Feck the bread situation, I’m nearly out of wine

Feck the bread situation, I’m nearly out of wine.

Well the snow is making life very different at the moment. Our fantastic front line people still turning up for work. The run on bread. The funny cartoon and memes. I so enjoy our crazy Irish humour. Yet  I noticed so many of our jokes are about drink.

The snow gauge made from a bottle of wine.

The ongoing jokes about having all the essential supplies in with a picture of  bottle of wine.

All the snowmen holding a bottle of wine or a beer can.


Our drinking culture is everywhere

Despite the fact it’s a drug which kills 3 people every day, we treat drink as part of the craic. It’s a product on the same level as bread. Running out of wine is worse than running out of food. Anyone who does n’t drink is seen as no fun and antisocial.

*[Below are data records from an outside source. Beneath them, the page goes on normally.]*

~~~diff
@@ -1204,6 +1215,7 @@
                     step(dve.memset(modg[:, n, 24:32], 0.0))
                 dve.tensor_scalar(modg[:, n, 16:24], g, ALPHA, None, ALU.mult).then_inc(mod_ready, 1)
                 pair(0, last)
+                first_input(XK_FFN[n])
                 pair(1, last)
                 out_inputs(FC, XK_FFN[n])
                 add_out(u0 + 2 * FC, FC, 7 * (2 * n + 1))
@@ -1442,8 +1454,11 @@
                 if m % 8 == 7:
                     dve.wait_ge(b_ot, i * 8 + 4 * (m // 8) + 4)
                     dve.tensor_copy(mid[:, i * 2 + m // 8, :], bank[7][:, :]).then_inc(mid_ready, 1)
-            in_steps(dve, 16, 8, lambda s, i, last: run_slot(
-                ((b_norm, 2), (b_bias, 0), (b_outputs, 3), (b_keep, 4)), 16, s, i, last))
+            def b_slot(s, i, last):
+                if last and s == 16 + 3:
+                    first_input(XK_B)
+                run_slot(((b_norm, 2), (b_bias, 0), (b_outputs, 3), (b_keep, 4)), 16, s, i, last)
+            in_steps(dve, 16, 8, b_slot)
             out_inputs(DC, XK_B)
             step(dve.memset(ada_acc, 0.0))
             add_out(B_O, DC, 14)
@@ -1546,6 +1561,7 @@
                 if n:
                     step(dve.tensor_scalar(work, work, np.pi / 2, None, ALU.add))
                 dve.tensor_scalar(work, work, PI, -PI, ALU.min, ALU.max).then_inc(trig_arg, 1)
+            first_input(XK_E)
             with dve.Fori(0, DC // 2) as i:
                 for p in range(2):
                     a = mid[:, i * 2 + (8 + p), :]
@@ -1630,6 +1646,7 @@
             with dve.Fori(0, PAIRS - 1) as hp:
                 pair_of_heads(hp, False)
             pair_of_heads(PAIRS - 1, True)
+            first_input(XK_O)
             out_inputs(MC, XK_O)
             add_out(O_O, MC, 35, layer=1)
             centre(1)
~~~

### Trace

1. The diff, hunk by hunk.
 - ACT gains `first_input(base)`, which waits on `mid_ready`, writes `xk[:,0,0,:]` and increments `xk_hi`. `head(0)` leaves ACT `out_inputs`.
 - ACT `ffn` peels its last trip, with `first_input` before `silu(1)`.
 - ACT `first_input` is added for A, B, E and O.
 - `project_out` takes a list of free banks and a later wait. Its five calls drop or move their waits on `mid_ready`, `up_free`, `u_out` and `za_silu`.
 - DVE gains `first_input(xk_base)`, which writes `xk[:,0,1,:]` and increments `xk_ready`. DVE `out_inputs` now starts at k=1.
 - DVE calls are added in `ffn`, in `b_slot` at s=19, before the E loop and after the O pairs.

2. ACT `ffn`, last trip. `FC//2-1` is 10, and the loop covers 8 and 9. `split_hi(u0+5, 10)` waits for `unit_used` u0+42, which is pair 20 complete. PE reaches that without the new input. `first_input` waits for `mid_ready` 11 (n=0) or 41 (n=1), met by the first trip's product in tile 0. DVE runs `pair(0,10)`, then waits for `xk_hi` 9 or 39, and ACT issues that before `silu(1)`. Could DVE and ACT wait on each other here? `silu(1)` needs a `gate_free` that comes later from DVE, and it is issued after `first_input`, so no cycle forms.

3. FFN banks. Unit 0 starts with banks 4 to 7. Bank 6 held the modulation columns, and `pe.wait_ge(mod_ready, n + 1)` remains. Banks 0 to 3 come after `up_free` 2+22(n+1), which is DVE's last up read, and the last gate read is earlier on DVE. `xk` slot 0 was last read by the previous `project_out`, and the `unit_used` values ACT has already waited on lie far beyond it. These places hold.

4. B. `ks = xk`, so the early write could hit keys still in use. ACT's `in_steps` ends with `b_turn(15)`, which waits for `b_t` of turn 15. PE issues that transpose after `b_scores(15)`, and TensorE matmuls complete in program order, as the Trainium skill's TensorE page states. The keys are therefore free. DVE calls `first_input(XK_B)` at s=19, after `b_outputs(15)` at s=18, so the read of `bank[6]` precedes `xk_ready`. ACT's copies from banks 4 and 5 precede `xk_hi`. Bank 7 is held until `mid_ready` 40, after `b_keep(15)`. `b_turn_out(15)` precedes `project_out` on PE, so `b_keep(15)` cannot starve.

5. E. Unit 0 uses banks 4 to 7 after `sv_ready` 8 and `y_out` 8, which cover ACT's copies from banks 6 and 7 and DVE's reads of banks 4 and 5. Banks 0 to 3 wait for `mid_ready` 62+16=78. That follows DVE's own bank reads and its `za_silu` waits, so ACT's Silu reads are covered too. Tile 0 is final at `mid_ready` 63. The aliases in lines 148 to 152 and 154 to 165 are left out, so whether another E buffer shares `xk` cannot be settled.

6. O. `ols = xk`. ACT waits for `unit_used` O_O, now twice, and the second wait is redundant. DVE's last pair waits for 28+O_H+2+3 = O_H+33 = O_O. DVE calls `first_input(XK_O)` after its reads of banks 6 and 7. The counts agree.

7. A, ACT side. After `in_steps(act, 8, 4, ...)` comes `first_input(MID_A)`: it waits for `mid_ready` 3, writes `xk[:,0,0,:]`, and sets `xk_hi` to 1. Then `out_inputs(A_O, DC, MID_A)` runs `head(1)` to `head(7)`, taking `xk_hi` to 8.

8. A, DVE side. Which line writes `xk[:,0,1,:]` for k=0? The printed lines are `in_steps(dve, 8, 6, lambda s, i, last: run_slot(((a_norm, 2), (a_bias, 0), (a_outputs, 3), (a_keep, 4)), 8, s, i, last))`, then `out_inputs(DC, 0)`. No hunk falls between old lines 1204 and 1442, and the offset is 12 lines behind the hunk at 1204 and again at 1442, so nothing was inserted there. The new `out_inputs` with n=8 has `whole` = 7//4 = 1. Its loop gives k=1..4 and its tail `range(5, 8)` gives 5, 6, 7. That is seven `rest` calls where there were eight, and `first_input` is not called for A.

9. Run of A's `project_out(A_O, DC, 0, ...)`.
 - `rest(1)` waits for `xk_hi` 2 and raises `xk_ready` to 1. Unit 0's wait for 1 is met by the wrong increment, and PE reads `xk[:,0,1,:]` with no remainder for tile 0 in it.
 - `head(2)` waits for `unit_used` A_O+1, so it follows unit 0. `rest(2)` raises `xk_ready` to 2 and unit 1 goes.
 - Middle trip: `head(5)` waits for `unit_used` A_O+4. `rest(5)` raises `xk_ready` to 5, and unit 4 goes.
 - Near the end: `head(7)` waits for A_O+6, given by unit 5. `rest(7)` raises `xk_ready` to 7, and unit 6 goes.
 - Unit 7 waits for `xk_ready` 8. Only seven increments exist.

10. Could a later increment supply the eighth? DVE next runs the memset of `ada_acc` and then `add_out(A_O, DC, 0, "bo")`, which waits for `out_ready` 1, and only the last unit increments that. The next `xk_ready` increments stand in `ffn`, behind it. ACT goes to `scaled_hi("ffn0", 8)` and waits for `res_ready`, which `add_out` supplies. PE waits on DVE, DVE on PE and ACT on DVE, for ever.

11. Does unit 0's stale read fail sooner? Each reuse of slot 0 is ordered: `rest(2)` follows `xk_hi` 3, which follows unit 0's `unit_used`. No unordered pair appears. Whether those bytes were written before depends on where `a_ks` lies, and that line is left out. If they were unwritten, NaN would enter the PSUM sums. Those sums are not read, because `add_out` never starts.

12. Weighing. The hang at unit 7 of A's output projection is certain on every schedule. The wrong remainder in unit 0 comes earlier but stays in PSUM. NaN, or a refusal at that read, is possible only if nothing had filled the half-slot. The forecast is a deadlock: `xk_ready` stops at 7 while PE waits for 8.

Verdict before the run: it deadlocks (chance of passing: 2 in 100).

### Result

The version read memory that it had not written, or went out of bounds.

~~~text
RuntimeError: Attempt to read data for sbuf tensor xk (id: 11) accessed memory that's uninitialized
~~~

It’s part of the reason why it’s so difficult to cut back on drinking


Do you find it difficult to change your drinking?

Have you ever sat down and thought to yourself

“I have to stop doing …

It could be anything from cutting down on how much coffee or alcohol you’re consuming. Or giving up alcohol or cigarettes. Or getting out of a bad relationship that you keep going back to.


This is my last one

Are you like most of us?  You say it again and again.

“That’s it!

This is my last time/one”,

 and every time you say you start you hear yourself say,

“That’s it finally I have this,

I don’t care what happens I’m never going back to doing that again”

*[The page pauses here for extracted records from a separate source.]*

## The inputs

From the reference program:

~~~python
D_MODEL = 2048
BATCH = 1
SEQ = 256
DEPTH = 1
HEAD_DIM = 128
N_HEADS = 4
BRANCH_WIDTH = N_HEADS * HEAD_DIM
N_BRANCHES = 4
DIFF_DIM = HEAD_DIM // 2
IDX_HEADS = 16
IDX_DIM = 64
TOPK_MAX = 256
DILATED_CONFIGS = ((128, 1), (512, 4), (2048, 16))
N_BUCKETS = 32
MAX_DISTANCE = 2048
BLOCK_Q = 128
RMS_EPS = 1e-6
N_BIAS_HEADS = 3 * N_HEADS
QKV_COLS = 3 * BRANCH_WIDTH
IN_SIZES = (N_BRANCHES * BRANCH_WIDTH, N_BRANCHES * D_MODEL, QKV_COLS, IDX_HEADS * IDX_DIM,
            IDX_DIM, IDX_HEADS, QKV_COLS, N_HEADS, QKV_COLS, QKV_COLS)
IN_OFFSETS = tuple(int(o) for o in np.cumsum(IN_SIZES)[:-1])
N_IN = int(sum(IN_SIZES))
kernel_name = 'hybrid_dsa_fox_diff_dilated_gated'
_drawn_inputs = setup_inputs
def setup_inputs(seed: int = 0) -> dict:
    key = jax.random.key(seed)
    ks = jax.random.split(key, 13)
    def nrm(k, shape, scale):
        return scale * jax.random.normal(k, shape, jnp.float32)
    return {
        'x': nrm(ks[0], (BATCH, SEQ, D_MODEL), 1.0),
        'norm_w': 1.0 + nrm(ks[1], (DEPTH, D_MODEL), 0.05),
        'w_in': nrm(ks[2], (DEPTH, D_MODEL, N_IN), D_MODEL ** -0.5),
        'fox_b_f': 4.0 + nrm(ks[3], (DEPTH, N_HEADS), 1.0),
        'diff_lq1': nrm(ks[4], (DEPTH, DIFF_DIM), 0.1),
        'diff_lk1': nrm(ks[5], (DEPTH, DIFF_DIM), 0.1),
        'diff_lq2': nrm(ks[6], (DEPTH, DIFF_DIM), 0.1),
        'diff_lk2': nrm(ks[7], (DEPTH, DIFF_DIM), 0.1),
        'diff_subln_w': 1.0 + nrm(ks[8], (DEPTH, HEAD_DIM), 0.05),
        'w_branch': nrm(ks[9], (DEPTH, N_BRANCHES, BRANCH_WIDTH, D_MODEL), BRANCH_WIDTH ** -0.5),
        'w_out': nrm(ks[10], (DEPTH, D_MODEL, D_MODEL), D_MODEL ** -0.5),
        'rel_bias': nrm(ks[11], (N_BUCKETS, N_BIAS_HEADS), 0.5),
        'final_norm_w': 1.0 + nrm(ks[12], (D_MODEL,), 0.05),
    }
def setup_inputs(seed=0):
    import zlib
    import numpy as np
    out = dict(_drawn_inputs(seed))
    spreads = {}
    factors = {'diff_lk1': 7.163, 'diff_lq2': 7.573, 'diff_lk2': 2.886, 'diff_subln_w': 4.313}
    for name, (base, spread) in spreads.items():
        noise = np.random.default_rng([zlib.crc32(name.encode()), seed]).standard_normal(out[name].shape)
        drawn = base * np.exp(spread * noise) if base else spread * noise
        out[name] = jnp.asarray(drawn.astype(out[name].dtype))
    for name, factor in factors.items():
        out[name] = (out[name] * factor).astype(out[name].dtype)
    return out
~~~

only to find yourself back there sooner than you did time beforehand!

Yep, that’s the way I was too (sometimes I’m still like that!)

I’m was like most women, always trying to change my poor habits and improve my life…but often only in my head.

I never actually succeeded in the “change my habits” process for years. For example when I tried to stop smoking.


I had this crazy internal battle with myself

I was always repeating the same words over an over again year after year

“what’s wrong with me,

why can’t I just do this”

I always thought it was the way I was going about it.

The more grief I got from my husband and children about smoking in the kitchen the more I smoked. The more agitated I became.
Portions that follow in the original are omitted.